There have been a lot of discussions and demands from different sides that have called for the 'constitutional forces' to come together for a solution of Nepal's crisis.
But who are these forces? The 1990 constitution mentions a number of such forces: a parliament, a government elected by and responsible to this parliament, a constitutional king with no direct executive and legislative powers, an independent judiciary with the Supreme Court, political parties as agents and converters of public will, etc. Hardly any of these institutions is functioning in the way as prescribed by the 1990 constitution.
Those who claim loudest to be 'constitutional forces' come from the camp around the institution of monarchy: King Gyanendra himself and his ministers, security chiefs as well as institutions and persons installed in office by the king after 4 October, 2002. The second group who see themselves as constitutional forces are political parties.
But the misunderstanding is that these forces are not constitutional per se but that they are only constitutional forces as long as they follow the rules of the 1990 constitution.
Part of the compromise of 1990 has been that the absolute monarchy became a constitutional one that had to obey to the rules of the constitution which defined not only the power but also the duty of the king. The latter's executive and legislative powers became reduced to formal functions. The king had no longer any right to intervene in the affairs of the government or parliament, neither concerning their compositions nor their decisions. Article 27 (3) gave the king the duty to protect and safeguard these fundamental principles of the constitution.

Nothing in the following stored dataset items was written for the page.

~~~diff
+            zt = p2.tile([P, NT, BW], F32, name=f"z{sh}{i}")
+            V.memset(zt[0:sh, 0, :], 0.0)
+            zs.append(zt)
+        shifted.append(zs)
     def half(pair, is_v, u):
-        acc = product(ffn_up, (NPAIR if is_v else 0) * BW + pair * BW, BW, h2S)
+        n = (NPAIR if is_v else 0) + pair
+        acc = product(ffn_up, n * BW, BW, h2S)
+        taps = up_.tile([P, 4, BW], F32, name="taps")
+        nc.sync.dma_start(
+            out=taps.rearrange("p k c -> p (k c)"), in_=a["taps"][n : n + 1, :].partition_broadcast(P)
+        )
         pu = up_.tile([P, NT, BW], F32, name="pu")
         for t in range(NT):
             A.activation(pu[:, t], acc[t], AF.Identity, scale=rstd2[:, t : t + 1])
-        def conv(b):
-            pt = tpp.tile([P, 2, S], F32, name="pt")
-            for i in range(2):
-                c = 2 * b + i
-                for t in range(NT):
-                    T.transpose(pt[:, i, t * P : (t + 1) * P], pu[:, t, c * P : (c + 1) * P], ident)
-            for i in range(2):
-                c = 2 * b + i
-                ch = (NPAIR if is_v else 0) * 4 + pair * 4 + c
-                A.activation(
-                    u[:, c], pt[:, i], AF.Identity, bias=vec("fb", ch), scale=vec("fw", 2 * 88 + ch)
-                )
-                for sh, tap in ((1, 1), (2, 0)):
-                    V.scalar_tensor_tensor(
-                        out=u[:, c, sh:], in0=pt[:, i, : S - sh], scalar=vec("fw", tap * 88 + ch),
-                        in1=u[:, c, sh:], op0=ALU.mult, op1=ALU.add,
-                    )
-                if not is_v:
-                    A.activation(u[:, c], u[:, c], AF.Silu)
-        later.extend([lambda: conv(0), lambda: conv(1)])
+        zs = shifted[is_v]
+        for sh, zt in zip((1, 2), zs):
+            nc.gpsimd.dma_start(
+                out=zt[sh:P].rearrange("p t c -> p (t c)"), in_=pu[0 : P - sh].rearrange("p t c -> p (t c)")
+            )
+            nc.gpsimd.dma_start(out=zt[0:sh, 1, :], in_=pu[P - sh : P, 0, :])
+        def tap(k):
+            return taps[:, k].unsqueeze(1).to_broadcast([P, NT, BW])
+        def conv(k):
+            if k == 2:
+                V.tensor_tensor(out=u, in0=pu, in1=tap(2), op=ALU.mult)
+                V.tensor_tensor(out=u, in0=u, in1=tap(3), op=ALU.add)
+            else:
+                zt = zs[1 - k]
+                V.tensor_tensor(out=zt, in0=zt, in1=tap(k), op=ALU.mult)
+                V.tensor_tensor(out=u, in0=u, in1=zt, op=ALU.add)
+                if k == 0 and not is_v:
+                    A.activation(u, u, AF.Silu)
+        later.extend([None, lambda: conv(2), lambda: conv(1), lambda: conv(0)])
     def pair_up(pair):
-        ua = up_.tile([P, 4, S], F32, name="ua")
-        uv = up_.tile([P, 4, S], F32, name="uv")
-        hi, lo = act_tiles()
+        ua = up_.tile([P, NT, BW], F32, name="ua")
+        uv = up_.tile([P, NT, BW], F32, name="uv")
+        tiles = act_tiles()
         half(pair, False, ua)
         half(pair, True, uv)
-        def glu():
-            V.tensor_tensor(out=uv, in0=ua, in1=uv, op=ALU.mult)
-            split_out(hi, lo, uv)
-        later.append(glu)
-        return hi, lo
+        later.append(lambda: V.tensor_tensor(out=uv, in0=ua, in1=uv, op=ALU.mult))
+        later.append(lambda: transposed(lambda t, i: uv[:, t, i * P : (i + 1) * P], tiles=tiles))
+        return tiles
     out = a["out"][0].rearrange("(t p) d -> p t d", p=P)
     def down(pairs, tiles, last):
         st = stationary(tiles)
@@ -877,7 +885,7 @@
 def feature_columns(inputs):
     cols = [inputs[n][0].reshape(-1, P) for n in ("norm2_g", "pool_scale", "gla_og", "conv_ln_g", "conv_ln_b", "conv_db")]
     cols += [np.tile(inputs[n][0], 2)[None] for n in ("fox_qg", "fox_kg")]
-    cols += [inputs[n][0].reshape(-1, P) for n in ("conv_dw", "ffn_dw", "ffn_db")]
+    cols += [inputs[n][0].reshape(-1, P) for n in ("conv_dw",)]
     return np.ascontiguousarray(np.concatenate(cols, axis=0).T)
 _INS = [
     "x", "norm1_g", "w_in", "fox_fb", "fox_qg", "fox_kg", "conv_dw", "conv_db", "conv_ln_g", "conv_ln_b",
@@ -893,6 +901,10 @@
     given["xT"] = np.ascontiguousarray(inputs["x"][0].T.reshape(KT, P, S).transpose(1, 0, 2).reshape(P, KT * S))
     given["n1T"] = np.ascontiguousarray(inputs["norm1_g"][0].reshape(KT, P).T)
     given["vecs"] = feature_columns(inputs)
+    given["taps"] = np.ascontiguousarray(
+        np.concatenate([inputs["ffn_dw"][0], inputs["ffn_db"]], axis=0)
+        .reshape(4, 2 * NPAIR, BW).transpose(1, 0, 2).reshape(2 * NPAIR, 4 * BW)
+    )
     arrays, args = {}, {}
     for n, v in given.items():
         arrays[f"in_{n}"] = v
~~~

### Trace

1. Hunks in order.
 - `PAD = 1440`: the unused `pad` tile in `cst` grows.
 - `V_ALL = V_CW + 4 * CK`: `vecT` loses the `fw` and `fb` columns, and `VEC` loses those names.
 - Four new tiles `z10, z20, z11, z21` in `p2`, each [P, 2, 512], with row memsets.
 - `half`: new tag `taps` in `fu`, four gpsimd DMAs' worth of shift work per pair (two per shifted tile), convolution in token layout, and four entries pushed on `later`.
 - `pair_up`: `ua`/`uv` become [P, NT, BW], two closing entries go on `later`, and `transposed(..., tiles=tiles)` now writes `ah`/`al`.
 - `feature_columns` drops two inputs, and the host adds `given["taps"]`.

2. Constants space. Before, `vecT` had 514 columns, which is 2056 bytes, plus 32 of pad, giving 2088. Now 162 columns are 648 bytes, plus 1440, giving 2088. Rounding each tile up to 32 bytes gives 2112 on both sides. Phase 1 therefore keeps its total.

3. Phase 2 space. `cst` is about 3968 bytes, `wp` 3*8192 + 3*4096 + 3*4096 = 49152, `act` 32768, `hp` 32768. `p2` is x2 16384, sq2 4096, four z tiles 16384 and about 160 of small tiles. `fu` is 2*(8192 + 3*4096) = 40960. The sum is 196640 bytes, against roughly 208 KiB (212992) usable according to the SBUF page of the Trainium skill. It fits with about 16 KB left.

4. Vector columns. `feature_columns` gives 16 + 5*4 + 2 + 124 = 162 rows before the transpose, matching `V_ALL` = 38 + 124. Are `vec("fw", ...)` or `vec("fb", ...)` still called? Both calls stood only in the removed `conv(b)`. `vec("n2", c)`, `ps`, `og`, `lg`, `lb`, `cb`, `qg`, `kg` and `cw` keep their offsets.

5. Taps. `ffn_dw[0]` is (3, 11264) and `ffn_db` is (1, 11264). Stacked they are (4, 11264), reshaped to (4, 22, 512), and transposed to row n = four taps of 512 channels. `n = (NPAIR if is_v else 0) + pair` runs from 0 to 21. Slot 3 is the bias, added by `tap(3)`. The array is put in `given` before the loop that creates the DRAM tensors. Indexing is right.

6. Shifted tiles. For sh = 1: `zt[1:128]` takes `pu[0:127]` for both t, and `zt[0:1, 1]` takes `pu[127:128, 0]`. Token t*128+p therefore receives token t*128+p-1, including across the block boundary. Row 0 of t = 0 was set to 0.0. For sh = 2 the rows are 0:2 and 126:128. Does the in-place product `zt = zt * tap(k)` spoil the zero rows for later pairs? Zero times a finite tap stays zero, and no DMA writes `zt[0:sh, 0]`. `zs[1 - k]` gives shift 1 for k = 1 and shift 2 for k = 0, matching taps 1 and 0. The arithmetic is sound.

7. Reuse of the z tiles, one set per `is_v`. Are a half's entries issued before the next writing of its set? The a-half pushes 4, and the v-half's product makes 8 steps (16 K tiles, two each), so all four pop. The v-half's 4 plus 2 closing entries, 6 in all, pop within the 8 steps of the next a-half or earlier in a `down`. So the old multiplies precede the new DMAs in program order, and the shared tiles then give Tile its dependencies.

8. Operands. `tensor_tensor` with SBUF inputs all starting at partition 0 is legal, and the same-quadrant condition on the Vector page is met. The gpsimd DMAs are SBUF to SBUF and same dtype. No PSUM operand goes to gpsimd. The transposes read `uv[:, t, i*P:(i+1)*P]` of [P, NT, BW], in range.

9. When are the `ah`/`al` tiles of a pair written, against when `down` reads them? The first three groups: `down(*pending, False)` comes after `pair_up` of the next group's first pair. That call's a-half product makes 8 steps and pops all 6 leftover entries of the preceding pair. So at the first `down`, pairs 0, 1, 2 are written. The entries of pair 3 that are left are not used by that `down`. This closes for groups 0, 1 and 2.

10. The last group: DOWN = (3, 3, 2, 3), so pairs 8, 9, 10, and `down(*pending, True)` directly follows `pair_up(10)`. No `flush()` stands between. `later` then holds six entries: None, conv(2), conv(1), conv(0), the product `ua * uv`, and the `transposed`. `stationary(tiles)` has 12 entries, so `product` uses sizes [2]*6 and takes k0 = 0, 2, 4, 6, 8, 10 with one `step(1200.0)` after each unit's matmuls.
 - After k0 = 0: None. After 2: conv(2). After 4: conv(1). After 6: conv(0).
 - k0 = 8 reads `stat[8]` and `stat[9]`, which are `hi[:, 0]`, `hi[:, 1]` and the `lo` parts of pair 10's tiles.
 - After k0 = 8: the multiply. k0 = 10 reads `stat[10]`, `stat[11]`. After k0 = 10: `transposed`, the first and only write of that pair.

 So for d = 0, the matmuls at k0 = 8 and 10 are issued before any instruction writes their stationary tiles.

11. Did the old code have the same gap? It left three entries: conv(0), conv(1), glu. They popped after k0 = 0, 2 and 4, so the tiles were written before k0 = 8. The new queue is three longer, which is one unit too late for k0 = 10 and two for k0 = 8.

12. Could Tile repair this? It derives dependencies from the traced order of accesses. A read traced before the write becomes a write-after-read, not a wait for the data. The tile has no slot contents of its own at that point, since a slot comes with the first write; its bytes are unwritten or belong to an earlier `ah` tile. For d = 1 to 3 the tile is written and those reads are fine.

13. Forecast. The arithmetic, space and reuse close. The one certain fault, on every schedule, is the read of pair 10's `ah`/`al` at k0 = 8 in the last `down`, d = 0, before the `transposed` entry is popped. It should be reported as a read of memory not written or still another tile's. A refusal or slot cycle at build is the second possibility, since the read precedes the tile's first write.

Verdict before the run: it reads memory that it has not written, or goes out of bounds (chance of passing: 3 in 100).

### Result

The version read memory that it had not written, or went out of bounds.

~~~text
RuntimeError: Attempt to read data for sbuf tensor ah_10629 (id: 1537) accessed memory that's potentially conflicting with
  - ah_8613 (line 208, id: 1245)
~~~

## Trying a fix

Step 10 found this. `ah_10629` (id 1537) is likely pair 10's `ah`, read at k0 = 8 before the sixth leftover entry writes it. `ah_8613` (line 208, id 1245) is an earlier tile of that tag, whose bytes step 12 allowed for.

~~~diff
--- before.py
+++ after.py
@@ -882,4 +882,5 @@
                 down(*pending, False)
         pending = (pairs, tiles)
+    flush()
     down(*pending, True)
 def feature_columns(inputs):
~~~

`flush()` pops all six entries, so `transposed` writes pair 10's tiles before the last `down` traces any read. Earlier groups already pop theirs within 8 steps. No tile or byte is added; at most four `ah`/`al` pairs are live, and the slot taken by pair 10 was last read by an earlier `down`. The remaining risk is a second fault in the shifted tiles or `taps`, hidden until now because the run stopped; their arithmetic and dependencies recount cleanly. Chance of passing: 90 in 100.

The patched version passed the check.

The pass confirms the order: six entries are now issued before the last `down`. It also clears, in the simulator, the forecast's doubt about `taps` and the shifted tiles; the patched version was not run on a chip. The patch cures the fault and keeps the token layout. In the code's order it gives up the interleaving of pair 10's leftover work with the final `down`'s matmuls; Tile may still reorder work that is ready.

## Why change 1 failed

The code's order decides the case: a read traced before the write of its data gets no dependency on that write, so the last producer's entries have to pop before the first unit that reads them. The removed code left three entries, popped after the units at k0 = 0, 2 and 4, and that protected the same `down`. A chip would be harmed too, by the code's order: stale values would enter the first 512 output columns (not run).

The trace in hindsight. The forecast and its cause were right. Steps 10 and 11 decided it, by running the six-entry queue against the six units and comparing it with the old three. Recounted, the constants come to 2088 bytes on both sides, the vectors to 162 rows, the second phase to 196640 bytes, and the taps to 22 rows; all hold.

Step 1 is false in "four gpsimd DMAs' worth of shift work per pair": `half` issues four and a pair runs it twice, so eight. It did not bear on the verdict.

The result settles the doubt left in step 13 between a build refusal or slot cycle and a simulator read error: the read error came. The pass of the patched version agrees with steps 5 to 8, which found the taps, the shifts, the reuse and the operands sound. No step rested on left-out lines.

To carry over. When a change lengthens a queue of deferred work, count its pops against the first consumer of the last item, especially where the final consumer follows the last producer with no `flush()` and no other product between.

The current position of King Gyanendra has nothing to do with this definition of constitutional monarchy. The constitution of 1990 gave the king neither a right nor a necessity for all steps undertaken since October 2002. Article 53 (4) requires that new elections have to take place within six months after the dissolution of parliament. This means its dissolution in 2002 became automatically invalid when elections could not take place in time. There was no need nor right for any intervention of the king who especially was not allowed to dismiss the government and later install governments himself.
King Gyanendra's attitude towards the political parties and civil society, especially after 1 February, 2005 further proves that the king has left his constitutional position and thus can no longer be called a constitutional force. Therefore, the persons and institutions nominated or installed by him are not constitutional forces either.
Political parties are generally groups of like-minded citizens who want to succeed in getting shared political ideas implemented. The constitution of 1990 requires that such political parties identify themselves with the principles of the constitution. Only the Maoists totally distance themselves from these principles and thus can't be called a constitutional force. The two most important parties, the UML and NC have limited their stand towards the institution of monarchy in autumn 2005. But in contrast to the Maoists they are not against the institution of constitutional monarchy but only against the institution of monarchy in its current unconstitutional form. So, they fall within the framework of the constitution but without the people's mandate. So these political parties also can't be called constitutional forces.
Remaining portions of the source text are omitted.